Problem
Each record below should be set down exactly.

Stored data
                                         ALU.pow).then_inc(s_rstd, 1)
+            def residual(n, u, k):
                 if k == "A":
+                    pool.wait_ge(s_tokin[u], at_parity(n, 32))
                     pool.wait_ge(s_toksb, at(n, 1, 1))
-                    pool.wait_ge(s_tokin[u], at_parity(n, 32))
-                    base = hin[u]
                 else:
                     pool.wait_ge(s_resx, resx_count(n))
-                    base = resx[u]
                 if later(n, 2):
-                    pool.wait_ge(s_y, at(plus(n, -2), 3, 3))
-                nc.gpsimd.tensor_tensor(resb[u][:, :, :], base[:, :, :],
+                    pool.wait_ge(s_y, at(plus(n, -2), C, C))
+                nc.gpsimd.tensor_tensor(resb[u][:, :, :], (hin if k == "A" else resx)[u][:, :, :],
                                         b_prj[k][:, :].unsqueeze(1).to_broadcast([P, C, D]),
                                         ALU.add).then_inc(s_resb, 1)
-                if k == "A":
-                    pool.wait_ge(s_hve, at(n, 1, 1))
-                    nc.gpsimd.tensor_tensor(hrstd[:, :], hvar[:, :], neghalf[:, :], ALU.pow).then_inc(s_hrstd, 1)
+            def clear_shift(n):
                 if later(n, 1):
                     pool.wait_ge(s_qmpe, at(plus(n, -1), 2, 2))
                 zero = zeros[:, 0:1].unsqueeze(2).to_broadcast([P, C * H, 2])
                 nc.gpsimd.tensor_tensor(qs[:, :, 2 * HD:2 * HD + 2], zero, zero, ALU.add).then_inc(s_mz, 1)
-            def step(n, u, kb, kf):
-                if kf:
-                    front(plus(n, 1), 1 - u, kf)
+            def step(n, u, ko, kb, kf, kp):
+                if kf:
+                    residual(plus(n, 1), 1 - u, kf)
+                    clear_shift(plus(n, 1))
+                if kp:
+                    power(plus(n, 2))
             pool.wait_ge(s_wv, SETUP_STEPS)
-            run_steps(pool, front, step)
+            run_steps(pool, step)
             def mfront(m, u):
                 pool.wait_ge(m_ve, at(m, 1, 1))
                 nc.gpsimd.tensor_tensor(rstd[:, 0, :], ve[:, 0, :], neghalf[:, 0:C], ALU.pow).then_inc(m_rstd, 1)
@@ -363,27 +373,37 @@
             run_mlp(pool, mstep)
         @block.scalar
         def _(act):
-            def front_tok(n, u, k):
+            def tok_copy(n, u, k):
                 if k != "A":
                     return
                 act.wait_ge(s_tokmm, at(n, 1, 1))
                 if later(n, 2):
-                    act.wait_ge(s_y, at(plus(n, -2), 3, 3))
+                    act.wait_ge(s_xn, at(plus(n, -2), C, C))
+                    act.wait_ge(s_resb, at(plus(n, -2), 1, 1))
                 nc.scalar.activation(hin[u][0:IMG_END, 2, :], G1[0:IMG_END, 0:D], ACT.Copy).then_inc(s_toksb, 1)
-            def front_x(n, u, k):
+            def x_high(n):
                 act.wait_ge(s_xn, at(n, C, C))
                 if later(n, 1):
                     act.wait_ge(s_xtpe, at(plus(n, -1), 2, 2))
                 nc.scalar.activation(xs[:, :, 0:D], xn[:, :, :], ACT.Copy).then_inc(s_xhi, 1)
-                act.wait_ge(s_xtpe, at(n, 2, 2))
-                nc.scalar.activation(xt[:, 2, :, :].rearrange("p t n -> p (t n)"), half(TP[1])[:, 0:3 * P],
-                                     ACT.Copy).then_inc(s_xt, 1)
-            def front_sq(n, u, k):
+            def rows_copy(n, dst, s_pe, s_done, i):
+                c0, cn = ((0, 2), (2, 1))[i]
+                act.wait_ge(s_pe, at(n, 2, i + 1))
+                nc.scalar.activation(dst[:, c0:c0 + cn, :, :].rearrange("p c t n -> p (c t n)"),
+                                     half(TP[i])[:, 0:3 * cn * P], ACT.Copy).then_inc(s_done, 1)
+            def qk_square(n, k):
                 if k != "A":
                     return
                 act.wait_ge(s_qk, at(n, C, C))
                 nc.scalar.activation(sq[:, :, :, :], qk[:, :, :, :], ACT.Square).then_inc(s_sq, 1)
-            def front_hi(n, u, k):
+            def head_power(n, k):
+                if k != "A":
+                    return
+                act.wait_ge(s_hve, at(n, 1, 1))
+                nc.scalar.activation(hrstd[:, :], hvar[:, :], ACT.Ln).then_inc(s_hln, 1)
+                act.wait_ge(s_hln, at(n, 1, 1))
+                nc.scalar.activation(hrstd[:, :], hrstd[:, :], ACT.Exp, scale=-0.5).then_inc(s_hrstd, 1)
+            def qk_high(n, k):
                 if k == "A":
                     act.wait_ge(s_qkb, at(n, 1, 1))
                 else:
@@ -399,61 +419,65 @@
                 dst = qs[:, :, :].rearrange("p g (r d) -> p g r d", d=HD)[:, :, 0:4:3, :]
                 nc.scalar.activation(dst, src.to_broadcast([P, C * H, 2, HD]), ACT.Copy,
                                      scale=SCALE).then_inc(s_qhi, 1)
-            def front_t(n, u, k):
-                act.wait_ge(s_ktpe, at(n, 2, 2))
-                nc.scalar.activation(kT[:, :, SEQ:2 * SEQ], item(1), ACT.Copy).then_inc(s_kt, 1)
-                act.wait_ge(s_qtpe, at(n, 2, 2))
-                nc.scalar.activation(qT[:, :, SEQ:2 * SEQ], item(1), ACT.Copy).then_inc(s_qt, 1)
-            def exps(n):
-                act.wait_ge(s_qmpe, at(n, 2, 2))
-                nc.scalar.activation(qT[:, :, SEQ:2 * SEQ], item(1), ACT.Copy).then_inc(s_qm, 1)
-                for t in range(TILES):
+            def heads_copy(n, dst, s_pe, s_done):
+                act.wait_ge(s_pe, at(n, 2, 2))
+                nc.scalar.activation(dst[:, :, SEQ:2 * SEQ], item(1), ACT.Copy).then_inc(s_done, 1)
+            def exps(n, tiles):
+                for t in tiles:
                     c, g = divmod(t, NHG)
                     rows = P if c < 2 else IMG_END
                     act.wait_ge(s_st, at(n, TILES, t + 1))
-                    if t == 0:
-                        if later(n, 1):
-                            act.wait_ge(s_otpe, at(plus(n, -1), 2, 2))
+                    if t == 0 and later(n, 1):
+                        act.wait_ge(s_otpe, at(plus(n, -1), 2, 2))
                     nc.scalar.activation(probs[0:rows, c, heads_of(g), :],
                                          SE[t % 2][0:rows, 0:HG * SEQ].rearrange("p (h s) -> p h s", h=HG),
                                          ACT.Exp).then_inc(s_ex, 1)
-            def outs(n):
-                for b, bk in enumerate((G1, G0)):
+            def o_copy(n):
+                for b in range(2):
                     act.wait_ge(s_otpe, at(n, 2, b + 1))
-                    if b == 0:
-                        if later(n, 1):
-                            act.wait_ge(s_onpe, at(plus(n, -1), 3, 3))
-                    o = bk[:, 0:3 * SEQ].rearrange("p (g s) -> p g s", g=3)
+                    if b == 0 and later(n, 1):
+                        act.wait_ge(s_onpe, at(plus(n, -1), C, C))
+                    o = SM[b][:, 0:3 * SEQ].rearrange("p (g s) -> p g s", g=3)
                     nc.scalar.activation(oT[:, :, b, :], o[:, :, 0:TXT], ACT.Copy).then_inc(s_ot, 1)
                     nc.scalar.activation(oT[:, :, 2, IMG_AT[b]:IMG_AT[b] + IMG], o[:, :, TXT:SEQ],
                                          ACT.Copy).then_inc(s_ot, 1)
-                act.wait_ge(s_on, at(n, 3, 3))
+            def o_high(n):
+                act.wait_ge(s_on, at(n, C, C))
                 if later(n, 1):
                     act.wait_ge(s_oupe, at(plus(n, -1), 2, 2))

Answer section
                                         ALU.pow).then_inc(s_rstd, 1)
+            def residual(n, u, k):
                 if k == "A":
+                    pool.wait_ge(s_tokin[u], at_parity(n, 32))
                     pool.wait_ge(s_toksb, at(n, 1, 1))
-                    pool.wait_ge(s_tokin[u], at_parity(n, 32))
-                    base = hin[u]
                 else:
                     pool.wait_ge(s_resx, resx_count(n))
-                    base = resx[u]
                 if later(n, 2):
-                    pool.wait_ge(s_y, at(plus(n, -2), 3, 3))
-                nc.gpsimd.tensor_tensor(resb[u][:, :, :], base[:, :, :],
+                    pool.wait_ge(s_y, at(plus(n, -2), C, C))
+                nc.gpsimd.tensor_tensor(resb[u][:, :, :], (hin if k == "A" else resx)[u][:, :, :],
                                         b_prj[k][:, :].unsqueeze(1).to_broadcast([P, C, D]),
                                         ALU.add).then_inc(s_resb, 1)
-                if k == "A":
-                    pool.wait_ge(s_hve, at(n, 1, 1))
-                    nc.gpsimd.tensor_tensor(hrstd[:, :], hvar[:, :], neghalf[:, :], ALU.pow).then_inc(s_hrstd, 1)
+            def clear_shift(n):
                 if later(n, 1):
                     pool.wait_ge(s_qmpe, at(plus(n, -1), 2, 2))
                 zero = zeros[:, 0:1].unsqueeze(2).to_broadcast([P, C * H, 2])
                 nc.gpsimd.tensor_tensor(qs[:, :, 2 * HD:2 * HD + 2], zero, zero, ALU.add).then_inc(s_mz, 1)
-            def step(n, u, kb, kf):
-                if kf:
-                    front(plus(n, 1), 1 - u, kf)
+            def step(n, u, ko, kb, kf, kp):
+                if kf:
+                    residual(plus(n, 1), 1 - u, kf)
+                    clear_shift(plus(n, 1))
+                if kp:
+                    power(plus(n, 2))
             pool.wait_ge(s_wv, SETUP_STEPS)
-            run_steps(pool, front, step)
+            run_steps(pool, step)
             def mfront(m, u):
                 pool.wait_ge(m_ve, at(m, 1, 1))
                 nc.gpsimd.tensor_tensor(rstd[:, 0, :], ve[:, 0, :], neghalf[:, 0:C], ALU.pow).then_inc(m_rstd, 1)
@@ -363,27 +373,37 @@
             run_mlp(pool, mstep)
         @block.scalar
         def _(act):
-            def front_tok(n, u, k):
+            def tok_copy(n, u, k):
                 if k != "A":
                     return
                 act.wait_ge(s_tokmm, at(n, 1, 1))
                 if later(n, 2):
-                    act.wait_ge(s_y, at(plus(n, -2), 3, 3))
+                    act.wait_ge(s_xn, at(plus(n, -2), C, C))
+                    act.wait_ge(s_resb, at(plus(n, -2), 1, 1))
                 nc.scalar.activation(hin[u][0:IMG_END, 2, :], G1[0:IMG_END, 0:D], ACT.Copy).then_inc(s_toksb, 1)
-            def front_x(n, u, k):
+            def x_high(n):
                 act.wait_ge(s_xn, at(n, C, C))
                 if later(n, 1):
                     act.wait_ge(s_xtpe, at(plus(n, -1), 2, 2))
                 nc.scalar.activation(xs[:, :, 0:D], xn[:, :, :], ACT.Copy).then_inc(s_xhi, 1)
-                act.wait_ge(s_xtpe, at(n, 2, 2))
-                nc.scalar.activation(xt[:, 2, :, :].rearrange("p t n -> p (t n)"), half(TP[1])[:, 0:3 * P],
-                                     ACT.Copy).then_inc(s_xt, 1)
-            def front_sq(n, u, k):
+            def rows_copy(n, dst, s_pe, s_done, i):
+                c0, cn = ((0, 2), (2, 1))[i]
+                act.wait_ge(s_pe, at(n, 2, i + 1))
+                nc.scalar.activation(dst[:, c0:c0 + cn, :, :].rearrange("p c t n -> p (c t n)"),
+                                     half(TP[i])[:, 0:3 * cn * P], ACT.Copy).then_inc(s_done, 1)
+            def qk_square(n, k):
                 if k != "A":
                     return
                 act.wait_ge(s_qk, at(n, C, C))
                 nc.scalar.activation(sq[:, :, :, :], qk[:, :, :, :], ACT.Square).then_inc(s_sq, 1)
-            def front_hi(n, u, k):
+            def head_power(n, k):
+                if k != "A":
+                    return
+                act.wait_ge(s_hve, at(n, 1, 1))
+                nc.scalar.activation(hrstd[:, :], hvar[:, :], ACT.Ln).then_inc(s_hln, 1)
+                act.wait_ge(s_hln, at(n, 1, 1))
+                nc.scalar.activation(hrstd[:, :], hrstd[:, :], ACT.Exp, scale=-0.5).then_inc(s_hrstd, 1)
+            def qk_high(n, k):
                 if k == "A":
                     act.wait_ge(s_qkb, at(n, 1, 1))
                 else:
@@ -399,61 +419,65 @@
                 dst = qs[:, :, :].rearrange("p g (r d) -> p g r d", d=HD)[:, :, 0:4:3, :]
                 nc.scalar.activation(dst, src.to_broadcast([P, C * H, 2, HD]), ACT.Copy,
                                      scale=SCALE).then_inc(s_qhi, 1)
-            def front_t(n, u, k):
-                act.wait_ge(s_ktpe, at(n, 2, 2))
-                nc.scalar.activation(kT[:, :, SEQ:2 * SEQ], item(1), ACT.Copy).then_inc(s_kt, 1)
-                act.wait_ge(s_qtpe, at(n, 2, 2))
-                nc.scalar.activation(qT[:, :, SEQ:2 * SEQ], item(1), ACT.Copy).then_inc(s_qt, 1)
-            def exps(n):
-                act.wait_ge(s_qmpe, at(n, 2, 2))
-                nc.scalar.activation(qT[:, :, SEQ:2 * SEQ], item(1), ACT.Copy).then_inc(s_qm, 1)
-                for t in range(TILES):
+            def heads_copy(n, dst, s_pe, s_done):
+                act.wait_ge(s_pe, at(n, 2, 2))
+                nc.scalar.activation(dst[:, :, SEQ:2 * SEQ], item(1), ACT.Copy).then_inc(s_done, 1)
+            def exps(n, tiles):
+                for t in tiles:
                     c, g = divmod(t, NHG)
                     rows = P if c < 2 else IMG_END
                     act.wait_ge(s_st, at(n, TILES, t + 1))
-                    if t == 0:
-                        if later(n, 1):
-                            act.wait_ge(s_otpe, at(plus(n, -1), 2, 2))
+                    if t == 0 and later(n, 1):
+                        act.wait_ge(s_otpe, at(plus(n, -1), 2, 2))
                     nc.scalar.activation(probs[0:rows, c, heads_of(g), :],
                                          SE[t % 2][0:rows, 0:HG * SEQ].rearrange("p (h s) -> p h s", h=HG),
                                          ACT.Exp).then_inc(s_ex, 1)
-            def outs(n):
-                for b, bk in enumerate((G1, G0)):
+            def o_copy(n):
+                for b in range(2):
                     act.wait_ge(s_otpe, at(n, 2, b + 1))
-                    if b == 0:
-                        if later(n, 1):
-                            act.wait_ge(s_onpe, at(plus(n, -1), 3, 3))
-                    o = bk[:, 0:3 * SEQ].rearrange("p (g s) -> p g s", g=3)
+                    if b == 0 and later(n, 1):
+                        act.wait_ge(s_onpe, at(plus(n, -1), C, C))
+                    o = SM[b][:, 0:3 * SEQ].rearrange("p (g s) -> p g s", g=3)
                     nc.scalar.activation(oT[:, :, b, :], o[:, :, 0:TXT], ACT.Copy).then_inc(s_ot, 1)
                     nc.scalar.activation(oT[:, :, 2, IMG_AT[b]:IMG_AT[b] + IMG], o[:, :, TXT:SEQ],
                                          ACT.Copy).then_inc(s_ot, 1)
-                act.wait_ge(s_on, at(n, 3, 3))
+            def o_high(n):
+                act.wait_ge(s_on, at(n, C, C))
                 if later(n, 1):
                     act.wait_ge(s_oupe, at(plus(n, -1), 2, 2))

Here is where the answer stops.